先ほど他でもない新垣に小ぶりだとなじられた胸は、確かに彼を見て熱くなっていた。
◆◆◆◆
ピンポンパンポーン。
渡慶次はスピーカーを見上げた。
『橘先生、橘先生、校長先生がお呼びです』
先ほどはわからなかったが、今ならはっきりわかる。
この声は、新垣の声だ。
――新垣?なんで……!?
『至急、2階視聴覚室まで来てください』
しかも視聴覚室。
放送室と同じ階だ。
『なんダぁ、視聴覚室だッたノかぁ!』
女教師は両手をぱちんと合わせると、長い髪の毛を後ろで一本に結わえた。
『急がナくッちゃ!』
彼女はいそいそと1年6組を出て行った。
「……は……はアッ……はあっ」
女教師の足音が教室から近い西側の階段を駆け上る音に変わるまで待ってから、渡慶次は呼吸を再開した。

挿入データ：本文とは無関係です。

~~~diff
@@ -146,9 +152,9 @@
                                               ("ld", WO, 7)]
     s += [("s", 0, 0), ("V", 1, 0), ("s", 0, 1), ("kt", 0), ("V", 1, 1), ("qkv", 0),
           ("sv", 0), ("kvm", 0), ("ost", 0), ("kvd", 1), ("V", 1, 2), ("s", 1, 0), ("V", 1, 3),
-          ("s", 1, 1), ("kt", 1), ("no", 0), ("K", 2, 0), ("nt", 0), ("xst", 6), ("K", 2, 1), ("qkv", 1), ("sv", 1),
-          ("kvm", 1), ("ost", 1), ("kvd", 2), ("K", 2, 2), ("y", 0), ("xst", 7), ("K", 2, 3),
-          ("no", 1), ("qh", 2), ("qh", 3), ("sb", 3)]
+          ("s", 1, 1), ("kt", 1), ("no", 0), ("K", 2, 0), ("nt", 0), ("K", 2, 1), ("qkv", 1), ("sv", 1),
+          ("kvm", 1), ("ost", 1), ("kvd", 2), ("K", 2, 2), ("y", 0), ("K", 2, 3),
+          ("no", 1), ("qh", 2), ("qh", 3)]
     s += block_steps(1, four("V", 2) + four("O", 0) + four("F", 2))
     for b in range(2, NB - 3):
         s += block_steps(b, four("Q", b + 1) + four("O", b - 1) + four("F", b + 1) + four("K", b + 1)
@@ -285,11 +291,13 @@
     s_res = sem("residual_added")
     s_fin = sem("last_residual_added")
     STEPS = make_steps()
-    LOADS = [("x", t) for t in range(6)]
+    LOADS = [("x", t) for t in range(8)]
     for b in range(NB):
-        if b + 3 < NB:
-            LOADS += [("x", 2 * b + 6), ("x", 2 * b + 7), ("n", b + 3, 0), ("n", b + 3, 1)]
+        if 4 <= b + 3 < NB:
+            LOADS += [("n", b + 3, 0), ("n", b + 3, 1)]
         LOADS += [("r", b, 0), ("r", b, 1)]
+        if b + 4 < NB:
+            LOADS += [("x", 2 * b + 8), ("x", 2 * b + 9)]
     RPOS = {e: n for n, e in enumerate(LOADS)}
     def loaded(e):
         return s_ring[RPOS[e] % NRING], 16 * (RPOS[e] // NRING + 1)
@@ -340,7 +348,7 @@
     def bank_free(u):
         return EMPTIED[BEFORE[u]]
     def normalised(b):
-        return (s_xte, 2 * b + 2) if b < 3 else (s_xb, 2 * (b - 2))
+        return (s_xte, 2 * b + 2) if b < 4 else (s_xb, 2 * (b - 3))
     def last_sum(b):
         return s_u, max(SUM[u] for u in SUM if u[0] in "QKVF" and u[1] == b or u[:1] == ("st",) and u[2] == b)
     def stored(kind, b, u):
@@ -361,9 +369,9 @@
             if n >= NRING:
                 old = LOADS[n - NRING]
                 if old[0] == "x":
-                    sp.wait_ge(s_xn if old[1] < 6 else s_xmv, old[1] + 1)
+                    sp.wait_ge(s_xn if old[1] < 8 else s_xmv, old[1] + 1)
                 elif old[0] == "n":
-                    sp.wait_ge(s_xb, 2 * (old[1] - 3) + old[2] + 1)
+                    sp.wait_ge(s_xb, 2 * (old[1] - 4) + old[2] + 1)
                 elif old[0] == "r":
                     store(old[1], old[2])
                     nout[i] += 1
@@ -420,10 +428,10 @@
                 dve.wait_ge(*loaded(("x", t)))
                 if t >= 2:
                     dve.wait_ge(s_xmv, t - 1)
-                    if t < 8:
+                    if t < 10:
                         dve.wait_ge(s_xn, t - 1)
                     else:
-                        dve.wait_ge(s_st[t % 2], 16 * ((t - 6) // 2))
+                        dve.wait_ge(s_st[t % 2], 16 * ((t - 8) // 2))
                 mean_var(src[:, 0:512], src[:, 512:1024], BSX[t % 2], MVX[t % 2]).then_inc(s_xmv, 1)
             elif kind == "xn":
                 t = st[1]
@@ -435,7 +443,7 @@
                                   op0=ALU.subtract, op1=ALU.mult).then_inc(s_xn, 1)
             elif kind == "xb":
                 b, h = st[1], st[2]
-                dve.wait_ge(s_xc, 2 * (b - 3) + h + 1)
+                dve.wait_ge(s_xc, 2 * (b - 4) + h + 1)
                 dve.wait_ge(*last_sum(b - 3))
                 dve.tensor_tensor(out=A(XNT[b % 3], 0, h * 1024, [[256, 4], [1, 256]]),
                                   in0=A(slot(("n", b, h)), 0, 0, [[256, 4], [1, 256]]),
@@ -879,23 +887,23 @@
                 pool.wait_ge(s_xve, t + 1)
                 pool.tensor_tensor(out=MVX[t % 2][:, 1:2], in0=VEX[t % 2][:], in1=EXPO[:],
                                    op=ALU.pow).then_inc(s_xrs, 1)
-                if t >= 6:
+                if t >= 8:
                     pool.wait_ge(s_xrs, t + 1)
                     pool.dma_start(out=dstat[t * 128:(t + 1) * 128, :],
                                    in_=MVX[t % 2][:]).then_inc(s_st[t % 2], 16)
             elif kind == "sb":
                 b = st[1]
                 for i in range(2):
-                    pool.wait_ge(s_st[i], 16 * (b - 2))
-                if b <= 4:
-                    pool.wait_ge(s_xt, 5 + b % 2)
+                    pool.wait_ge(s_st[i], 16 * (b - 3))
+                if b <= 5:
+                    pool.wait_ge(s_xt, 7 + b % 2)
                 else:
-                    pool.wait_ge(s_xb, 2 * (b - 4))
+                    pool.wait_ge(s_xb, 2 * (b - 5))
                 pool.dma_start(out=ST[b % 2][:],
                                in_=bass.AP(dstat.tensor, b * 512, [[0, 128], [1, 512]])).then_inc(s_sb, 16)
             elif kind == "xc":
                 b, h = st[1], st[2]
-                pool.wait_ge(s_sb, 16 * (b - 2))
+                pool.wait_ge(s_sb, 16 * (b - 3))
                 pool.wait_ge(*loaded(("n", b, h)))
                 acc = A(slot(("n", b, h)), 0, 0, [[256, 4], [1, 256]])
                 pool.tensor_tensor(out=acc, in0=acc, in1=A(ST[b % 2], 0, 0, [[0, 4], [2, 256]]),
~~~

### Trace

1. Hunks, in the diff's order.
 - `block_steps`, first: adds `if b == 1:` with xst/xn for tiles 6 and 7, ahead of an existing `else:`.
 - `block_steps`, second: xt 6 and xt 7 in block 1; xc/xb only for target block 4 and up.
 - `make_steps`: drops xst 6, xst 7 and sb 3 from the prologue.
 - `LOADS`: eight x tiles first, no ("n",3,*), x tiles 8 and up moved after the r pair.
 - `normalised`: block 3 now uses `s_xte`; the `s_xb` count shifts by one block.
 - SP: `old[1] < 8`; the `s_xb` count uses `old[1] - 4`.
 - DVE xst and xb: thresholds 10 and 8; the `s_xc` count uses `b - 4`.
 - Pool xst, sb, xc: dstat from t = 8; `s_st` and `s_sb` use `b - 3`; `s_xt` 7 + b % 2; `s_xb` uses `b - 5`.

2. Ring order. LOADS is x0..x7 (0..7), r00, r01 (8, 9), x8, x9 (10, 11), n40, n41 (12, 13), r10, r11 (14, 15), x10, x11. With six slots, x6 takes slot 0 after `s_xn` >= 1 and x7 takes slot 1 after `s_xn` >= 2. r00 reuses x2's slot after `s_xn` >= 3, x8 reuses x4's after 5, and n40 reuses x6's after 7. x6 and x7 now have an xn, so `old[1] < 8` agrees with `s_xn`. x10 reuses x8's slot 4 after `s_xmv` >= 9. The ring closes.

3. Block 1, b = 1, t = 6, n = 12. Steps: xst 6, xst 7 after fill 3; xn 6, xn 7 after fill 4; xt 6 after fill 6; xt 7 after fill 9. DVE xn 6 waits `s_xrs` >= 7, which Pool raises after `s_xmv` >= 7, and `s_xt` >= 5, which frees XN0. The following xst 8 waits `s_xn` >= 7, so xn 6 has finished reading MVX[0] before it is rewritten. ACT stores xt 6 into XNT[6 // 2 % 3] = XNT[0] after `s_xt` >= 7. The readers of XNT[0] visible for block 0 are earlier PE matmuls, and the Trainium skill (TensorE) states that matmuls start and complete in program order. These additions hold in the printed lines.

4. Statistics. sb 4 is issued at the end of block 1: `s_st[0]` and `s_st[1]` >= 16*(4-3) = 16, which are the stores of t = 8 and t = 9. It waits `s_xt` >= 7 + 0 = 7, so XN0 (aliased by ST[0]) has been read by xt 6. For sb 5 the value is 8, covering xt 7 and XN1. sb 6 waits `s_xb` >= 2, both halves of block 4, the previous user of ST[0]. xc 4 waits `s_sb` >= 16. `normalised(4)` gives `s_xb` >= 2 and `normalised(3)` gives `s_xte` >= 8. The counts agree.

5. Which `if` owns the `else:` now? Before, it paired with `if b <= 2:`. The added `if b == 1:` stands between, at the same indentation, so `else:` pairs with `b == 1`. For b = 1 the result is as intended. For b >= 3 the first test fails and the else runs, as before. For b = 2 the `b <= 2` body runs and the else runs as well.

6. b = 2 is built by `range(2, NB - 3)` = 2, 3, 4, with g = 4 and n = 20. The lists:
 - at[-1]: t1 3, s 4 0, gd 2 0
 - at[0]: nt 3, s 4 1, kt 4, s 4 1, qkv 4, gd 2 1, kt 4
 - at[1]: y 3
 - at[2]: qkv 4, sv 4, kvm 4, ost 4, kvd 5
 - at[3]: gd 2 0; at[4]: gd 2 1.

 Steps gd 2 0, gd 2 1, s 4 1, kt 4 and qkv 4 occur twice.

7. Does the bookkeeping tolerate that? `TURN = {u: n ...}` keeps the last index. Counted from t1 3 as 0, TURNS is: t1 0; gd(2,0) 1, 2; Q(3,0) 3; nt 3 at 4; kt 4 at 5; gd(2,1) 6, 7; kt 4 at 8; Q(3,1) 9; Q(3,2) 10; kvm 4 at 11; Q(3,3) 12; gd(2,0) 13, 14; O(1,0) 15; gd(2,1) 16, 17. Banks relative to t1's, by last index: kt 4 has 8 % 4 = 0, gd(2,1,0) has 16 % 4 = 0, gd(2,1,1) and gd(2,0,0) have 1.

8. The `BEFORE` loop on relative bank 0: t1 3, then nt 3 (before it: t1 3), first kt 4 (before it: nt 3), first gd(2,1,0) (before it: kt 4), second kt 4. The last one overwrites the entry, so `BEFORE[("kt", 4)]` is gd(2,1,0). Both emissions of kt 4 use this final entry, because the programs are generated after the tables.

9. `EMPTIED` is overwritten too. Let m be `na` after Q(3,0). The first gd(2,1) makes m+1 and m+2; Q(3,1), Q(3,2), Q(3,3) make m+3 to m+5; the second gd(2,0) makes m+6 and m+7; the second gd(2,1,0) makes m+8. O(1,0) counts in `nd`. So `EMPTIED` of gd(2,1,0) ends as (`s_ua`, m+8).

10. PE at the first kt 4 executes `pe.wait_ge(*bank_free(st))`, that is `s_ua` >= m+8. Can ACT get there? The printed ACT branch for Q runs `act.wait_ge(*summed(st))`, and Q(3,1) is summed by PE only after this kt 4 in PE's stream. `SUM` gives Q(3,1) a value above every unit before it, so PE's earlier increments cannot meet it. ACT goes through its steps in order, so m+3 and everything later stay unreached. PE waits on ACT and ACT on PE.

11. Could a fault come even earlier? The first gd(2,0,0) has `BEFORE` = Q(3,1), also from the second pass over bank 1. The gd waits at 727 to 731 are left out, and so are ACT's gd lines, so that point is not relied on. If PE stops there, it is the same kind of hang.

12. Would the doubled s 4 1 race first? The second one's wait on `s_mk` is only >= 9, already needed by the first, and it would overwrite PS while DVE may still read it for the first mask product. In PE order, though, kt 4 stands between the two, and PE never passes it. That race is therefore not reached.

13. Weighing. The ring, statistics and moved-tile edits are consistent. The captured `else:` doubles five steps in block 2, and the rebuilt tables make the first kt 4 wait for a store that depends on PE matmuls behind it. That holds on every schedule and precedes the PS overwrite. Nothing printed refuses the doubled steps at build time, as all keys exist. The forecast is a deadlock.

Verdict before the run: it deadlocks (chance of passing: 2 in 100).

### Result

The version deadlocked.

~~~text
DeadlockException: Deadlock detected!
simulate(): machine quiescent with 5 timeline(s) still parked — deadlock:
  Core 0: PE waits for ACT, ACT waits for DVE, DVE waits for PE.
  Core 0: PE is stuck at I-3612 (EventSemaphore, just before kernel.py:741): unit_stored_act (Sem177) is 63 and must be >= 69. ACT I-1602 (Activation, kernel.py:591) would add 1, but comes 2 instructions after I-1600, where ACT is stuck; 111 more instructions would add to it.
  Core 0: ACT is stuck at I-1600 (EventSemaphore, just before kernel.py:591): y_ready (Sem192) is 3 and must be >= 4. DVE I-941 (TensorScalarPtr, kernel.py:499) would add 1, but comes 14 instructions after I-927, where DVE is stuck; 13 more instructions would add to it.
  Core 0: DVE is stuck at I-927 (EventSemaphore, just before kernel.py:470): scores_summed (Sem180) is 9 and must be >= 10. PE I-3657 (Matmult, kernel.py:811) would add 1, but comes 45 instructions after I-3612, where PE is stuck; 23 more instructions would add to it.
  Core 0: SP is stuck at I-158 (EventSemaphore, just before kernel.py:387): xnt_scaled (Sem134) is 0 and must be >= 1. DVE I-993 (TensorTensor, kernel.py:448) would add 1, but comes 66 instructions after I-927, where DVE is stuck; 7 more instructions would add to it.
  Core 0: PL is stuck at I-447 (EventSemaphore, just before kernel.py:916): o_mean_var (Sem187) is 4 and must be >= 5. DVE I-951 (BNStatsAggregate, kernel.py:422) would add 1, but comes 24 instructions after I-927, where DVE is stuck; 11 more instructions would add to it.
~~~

そして視線は自然と自分の脇に横たわる得体のしれない物体に戻り、激しく呼吸を再開した鼻に残ったその匂いにその場で嘔吐した。
「なんだこの生き物は―――」
ドロドロに溶けた体は、よく見ると後頭部の真ん中がへこみ、左の腰が抉れている。
誰かが攻撃した――?
そして倒した……?
一体だれが……。
「ん?なんだ……?」
何かが落ちている。
渡慶次は鼻をつまみながら、その屍体の脇にあった水色のそれを拾い上げた。
――これは……。
「パンツ?」
渡慶次の手にあったそれは、中央に青いリボンのついた、水色の女性用ショーツだった。